I checked out the latest golang.org/x/net and rebuilt it with upstream Go. The tests all passed on my debian buster power9 machine.
I see the test says it is testing in module mode. Not exactly sure what that means. Is there documentation on how to run all the golang.org/x repos? I did copy the old go.mod file it was using and set up GOMOD to point to it and it still passed.
I hate unreproducible bugs :(
Try checking out Go and x/net from the two hashes listed in that error log. Then maybe try using a gomote instead of your machine.
I don't think this failure would have anything to do with modules.
Maybe just try writing a helloworld race detector example and see if it works?
I ran all the race tests I know about in golang. They all passed on my power8 and power9.
in runtime/race: go test -race
Passed 348 of 348 tests (100.00%, 0+, 0-)
0 expected failures (0 has not fail)
--- PASS: TestRace (6.42s)
=== RUN TestIssue8102
--- PASS: TestIssue8102 (0.00s)
=== RUN TestIssue9137
--- PASS: TestIssue9137 (0.00s)
=== RUN TestNonGoMemory
--- PASS: TestNonGoMemory (0.00s)
=== RUN TestRandomScheduling
--- PASS: TestRandomScheduling (0.01s)
PASS
ok runtime/race 15.214s
In golang.org/x/net at the commit from the failure:
:~/gocode/src/golang.org/x/net/internal/socket$ go test -test.v
=== RUN TestSocket
=== RUN TestSocket/Option
--- PASS: TestSocket (0.01s)
--- PASS: TestSocket/Option (0.01s)
=== RUN TestControlMessage
--- PASS: TestControlMessage (0.00s)
=== RUN TestUDP
=== RUN TestUDP/Message
=== RUN TestUDP/Messages
--- PASS: TestUDP (0.00s)
--- PASS: TestUDP/Message (0.00s)
--- PASS: TestUDP/Messages (0.00s)
=== RUN TestRace
=== RUN TestRace/test_0
=== RUN TestRace/test_1
--- PASS: TestRace (1.98s)
--- PASS: TestRace/test_0 (0.98s)
--- PASS: TestRace/test_1 (0.99s)
PASS
ok golang.org/x/net/internal/socket 1.997s
boger@yanny6:~/gocode/src/golang.org/x/net/internal/socket$ uname -a
Linux yanny6 4.19.0-5-powerpc64le #1 SMP Debian 4.19.37-5+deb10u1 (2019-07-19) ppc64le GNU/Linux
go tool dist test race
##### Testing race detector
ok runtime/race 7.897s
ok flag 0.025s
ok net 0.104s
ok os 0.115s
ok os/exec 0.083s
ok encoding/gob 0.036s
ok flag 0.028s
ok os/exec 0.077s
ALL TESTS PASSED (some were excluded)
I do not have gomote access. Isn't the error message about personality related to some kind of system or kernel setting?

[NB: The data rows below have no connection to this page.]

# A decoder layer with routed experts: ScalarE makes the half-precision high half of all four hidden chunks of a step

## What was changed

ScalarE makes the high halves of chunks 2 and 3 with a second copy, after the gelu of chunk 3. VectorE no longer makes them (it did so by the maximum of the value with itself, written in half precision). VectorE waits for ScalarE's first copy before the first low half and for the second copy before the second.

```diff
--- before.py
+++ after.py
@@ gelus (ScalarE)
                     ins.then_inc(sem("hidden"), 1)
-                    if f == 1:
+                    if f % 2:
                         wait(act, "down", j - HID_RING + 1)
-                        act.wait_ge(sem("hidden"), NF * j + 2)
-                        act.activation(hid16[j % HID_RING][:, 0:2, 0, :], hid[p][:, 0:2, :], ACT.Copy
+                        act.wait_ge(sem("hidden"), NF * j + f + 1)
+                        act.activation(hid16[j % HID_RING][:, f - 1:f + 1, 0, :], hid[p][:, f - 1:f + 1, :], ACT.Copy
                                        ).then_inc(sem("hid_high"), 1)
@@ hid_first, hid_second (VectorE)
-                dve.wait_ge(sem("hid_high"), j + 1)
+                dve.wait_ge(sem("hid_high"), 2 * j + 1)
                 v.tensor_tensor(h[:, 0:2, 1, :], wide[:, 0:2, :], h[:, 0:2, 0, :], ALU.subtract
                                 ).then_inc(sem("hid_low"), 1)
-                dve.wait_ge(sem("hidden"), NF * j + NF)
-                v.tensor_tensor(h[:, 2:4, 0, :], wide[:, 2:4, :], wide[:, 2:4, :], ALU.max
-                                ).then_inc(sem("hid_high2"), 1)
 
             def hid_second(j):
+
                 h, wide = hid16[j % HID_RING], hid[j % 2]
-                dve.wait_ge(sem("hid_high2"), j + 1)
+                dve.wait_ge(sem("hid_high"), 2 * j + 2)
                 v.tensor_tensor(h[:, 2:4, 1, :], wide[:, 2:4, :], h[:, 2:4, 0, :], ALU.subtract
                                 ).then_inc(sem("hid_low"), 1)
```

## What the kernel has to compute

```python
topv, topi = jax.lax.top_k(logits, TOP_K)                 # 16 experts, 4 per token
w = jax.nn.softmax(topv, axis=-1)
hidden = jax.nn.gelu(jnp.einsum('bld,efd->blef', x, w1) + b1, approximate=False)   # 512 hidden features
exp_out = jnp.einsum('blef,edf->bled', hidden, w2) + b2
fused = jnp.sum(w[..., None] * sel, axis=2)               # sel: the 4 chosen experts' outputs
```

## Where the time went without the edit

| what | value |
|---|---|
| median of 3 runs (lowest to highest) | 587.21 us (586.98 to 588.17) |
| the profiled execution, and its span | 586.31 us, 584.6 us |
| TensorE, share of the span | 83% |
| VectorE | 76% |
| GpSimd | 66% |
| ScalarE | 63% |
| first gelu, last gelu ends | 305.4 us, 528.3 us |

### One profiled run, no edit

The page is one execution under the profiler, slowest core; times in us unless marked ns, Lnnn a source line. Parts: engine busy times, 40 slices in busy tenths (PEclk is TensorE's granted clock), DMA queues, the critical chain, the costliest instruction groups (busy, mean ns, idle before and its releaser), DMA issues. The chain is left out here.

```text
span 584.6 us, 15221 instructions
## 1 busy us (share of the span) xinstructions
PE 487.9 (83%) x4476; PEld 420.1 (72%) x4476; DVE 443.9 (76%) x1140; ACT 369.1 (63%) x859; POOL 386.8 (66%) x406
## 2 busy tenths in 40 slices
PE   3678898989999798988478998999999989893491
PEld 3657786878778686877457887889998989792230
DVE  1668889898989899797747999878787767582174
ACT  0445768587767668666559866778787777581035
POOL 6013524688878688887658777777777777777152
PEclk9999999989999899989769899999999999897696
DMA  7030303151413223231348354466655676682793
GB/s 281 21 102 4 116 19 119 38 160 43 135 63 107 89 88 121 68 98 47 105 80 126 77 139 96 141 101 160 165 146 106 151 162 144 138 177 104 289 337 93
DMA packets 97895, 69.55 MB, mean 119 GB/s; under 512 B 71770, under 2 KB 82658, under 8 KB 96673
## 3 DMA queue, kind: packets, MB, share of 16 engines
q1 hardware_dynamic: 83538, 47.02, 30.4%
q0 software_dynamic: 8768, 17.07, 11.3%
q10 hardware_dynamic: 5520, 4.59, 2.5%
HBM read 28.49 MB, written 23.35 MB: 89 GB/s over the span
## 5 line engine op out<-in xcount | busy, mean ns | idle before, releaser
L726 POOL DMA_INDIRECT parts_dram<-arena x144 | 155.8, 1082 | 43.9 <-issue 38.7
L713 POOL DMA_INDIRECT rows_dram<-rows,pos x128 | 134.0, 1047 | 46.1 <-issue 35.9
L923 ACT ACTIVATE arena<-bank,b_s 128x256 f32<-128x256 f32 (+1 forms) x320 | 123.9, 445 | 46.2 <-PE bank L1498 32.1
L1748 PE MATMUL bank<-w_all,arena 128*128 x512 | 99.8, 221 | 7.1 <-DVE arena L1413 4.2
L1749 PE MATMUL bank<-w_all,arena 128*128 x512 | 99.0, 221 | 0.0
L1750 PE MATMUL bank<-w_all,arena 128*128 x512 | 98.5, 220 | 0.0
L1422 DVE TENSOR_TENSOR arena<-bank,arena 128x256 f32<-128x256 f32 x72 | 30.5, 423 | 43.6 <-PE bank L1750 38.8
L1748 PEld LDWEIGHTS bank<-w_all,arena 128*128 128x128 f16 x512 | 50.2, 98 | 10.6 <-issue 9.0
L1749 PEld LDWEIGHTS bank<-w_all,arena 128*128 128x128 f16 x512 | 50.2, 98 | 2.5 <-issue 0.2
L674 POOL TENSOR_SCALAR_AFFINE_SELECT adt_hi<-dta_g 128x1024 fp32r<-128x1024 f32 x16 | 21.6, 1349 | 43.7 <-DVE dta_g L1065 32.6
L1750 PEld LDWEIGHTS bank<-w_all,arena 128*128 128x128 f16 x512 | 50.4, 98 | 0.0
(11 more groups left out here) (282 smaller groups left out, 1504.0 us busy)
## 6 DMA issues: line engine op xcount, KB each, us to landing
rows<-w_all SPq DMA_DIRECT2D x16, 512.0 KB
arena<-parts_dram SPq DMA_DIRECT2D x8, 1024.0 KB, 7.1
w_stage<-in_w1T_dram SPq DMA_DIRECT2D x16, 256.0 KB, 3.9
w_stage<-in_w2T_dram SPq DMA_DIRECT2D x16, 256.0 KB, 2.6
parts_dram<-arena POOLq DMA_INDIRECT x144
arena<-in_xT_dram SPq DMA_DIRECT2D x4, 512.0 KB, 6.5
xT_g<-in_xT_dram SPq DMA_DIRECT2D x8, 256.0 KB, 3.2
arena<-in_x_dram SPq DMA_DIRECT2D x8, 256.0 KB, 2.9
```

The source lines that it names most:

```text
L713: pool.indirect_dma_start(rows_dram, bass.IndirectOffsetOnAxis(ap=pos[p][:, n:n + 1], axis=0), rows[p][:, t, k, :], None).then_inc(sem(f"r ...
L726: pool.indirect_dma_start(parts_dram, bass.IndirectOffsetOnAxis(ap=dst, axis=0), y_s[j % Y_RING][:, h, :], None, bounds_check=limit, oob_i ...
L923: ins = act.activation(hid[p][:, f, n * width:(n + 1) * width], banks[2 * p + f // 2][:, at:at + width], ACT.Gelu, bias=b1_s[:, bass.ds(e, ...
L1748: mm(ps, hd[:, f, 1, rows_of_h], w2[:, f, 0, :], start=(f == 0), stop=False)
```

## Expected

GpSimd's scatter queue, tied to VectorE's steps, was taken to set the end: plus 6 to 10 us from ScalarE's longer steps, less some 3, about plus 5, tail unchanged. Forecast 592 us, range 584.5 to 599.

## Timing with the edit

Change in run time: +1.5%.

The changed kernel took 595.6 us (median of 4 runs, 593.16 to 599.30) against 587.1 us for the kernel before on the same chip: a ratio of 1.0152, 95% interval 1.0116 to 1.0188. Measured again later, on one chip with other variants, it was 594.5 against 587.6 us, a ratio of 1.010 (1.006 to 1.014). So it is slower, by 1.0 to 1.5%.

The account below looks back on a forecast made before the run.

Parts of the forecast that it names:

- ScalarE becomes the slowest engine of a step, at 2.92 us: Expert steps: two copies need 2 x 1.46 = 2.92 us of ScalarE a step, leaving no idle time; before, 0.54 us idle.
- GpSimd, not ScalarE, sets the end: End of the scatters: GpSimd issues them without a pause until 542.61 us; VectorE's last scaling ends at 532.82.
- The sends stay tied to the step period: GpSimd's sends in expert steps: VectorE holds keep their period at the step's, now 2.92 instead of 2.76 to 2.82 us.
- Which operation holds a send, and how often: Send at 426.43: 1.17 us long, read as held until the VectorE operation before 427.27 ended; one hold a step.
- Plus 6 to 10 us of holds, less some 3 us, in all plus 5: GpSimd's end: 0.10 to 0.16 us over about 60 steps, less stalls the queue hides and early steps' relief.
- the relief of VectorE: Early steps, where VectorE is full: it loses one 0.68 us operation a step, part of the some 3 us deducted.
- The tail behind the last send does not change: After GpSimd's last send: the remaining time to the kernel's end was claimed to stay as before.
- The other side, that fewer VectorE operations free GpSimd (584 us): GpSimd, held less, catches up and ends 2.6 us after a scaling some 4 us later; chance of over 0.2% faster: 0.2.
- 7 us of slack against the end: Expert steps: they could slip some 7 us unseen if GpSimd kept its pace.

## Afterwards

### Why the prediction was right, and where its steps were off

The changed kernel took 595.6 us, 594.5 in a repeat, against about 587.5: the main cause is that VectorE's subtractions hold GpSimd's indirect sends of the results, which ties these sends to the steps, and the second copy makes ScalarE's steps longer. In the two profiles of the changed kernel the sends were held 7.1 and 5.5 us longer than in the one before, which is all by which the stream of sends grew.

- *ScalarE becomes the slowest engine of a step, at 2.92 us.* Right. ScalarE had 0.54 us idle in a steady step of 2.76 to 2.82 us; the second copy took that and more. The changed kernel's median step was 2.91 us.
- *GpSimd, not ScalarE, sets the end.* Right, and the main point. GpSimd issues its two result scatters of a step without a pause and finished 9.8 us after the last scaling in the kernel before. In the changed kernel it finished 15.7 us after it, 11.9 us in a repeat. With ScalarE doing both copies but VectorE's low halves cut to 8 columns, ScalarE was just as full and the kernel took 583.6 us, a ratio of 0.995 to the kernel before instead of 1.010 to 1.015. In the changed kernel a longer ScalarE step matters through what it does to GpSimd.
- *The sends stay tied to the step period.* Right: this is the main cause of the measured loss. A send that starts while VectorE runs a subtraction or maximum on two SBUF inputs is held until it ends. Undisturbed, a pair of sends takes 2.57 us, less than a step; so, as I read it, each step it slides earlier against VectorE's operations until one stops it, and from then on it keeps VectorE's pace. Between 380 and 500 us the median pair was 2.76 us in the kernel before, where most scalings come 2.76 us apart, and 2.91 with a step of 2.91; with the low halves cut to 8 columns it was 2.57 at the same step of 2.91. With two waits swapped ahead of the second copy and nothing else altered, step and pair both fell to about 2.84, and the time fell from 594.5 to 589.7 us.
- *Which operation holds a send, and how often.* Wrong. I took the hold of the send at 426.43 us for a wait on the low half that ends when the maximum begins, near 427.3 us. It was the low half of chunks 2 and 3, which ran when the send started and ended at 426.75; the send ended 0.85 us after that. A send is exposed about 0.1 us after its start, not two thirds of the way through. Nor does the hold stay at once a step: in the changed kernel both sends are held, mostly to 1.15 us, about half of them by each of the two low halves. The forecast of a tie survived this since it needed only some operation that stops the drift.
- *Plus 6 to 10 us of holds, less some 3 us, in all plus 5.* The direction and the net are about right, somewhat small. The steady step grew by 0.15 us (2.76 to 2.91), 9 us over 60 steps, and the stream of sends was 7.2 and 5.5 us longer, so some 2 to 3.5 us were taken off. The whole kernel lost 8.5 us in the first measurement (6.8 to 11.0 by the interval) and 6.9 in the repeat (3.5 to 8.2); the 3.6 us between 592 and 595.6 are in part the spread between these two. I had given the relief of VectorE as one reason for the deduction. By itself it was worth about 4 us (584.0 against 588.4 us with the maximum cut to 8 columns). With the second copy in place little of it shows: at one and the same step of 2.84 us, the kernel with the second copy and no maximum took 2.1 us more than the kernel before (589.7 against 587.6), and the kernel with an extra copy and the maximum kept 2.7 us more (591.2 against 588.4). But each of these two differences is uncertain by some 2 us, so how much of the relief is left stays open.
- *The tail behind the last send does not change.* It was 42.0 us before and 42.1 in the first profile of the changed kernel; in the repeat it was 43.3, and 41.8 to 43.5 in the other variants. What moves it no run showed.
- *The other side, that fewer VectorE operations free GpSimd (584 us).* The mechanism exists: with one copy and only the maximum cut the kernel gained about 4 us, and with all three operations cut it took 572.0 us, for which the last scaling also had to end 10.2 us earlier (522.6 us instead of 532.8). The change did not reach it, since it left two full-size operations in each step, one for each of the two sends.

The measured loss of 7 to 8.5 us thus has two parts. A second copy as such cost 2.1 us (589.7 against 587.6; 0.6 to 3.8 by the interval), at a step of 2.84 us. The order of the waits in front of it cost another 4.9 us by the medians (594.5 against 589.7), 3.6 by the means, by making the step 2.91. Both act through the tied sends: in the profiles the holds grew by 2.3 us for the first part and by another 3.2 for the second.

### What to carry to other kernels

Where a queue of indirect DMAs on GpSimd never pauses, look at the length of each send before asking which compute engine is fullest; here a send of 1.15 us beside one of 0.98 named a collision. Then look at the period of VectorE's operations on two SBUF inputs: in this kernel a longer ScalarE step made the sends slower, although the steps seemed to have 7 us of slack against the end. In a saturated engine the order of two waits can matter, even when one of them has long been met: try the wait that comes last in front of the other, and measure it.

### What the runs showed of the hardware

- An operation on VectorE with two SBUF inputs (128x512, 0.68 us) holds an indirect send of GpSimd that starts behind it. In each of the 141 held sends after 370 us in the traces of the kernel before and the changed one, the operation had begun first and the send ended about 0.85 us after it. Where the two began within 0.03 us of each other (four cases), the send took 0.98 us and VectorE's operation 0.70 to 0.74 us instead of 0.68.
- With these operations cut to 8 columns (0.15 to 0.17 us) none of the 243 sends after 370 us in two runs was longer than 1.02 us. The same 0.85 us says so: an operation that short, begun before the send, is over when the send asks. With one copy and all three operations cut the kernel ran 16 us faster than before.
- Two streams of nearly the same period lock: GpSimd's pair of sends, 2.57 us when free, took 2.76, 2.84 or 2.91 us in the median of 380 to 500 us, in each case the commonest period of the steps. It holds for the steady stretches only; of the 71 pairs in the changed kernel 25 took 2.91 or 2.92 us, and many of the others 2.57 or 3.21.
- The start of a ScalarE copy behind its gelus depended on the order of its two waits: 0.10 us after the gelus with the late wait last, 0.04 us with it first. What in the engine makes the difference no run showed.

If I look at the code from LLVM from the error output I see this:
#elif SANITIZER_PPC64V2
// Disable ASLR for Linux PPC64LE.
int old_personality = personality(0xffffffff);
if (old_personality != -1 && (old_personality & ADDR_NO_RANDOMIZE) == 0) {
VReport(1, "WARNING: Program is being run with address space layout "
"randomization (ASLR) enabled which prevents the thread and "
"memory sanitizers from working on powerpc64le.\n"
"ASLR will be disabled and the program re-executed.\n");
CHECK_NE(personality(old_personality | ADDR_NO_RANDOMIZE), -1);
ReExec();
}
So I believe that error message is saying the test is supposed to be able to set the personality to ADDR_NO_RANDOMIZE but that failed.
Can someone disable ASLR in the ppc64le builders (i.e. echo 0 | sudo tee /proc/sys/kernel/randomize_va_space
) and see if it works? I can't reproduce on VMs or bare metal systems and I don't have a Docker instance available at the moment.
Interesting. So that check is failing, so it fails to re-exec itself (which presumably would work?). I don't understand what that check is trying to achieve - is it just that -1 is a special case meaning "failure"? Anyone have the docs to the personality
function?
Instead of fixing the reexec in the race detector, we could set ADDR_NO_RANDOMIZE on the binary that go build -race
(and go run -race
) generates.
Look up the documentation for the Linux personality syscall (you can google it). In this case the value of ADDR_NO_RANDOMIZE is not a setting on the binary but a setting for the personality of the process. If the syscall returns -1 (EINVAL) that means the kernel could not change the personality.
To me it looks like even though the syscall fails it continues to try to ReExec regardless of the syscall result but the comments say the race detector doesn't work in ASLR mode (due to unexpected address ranges) and in this test it is supposed to detect a race condition but does not so fails.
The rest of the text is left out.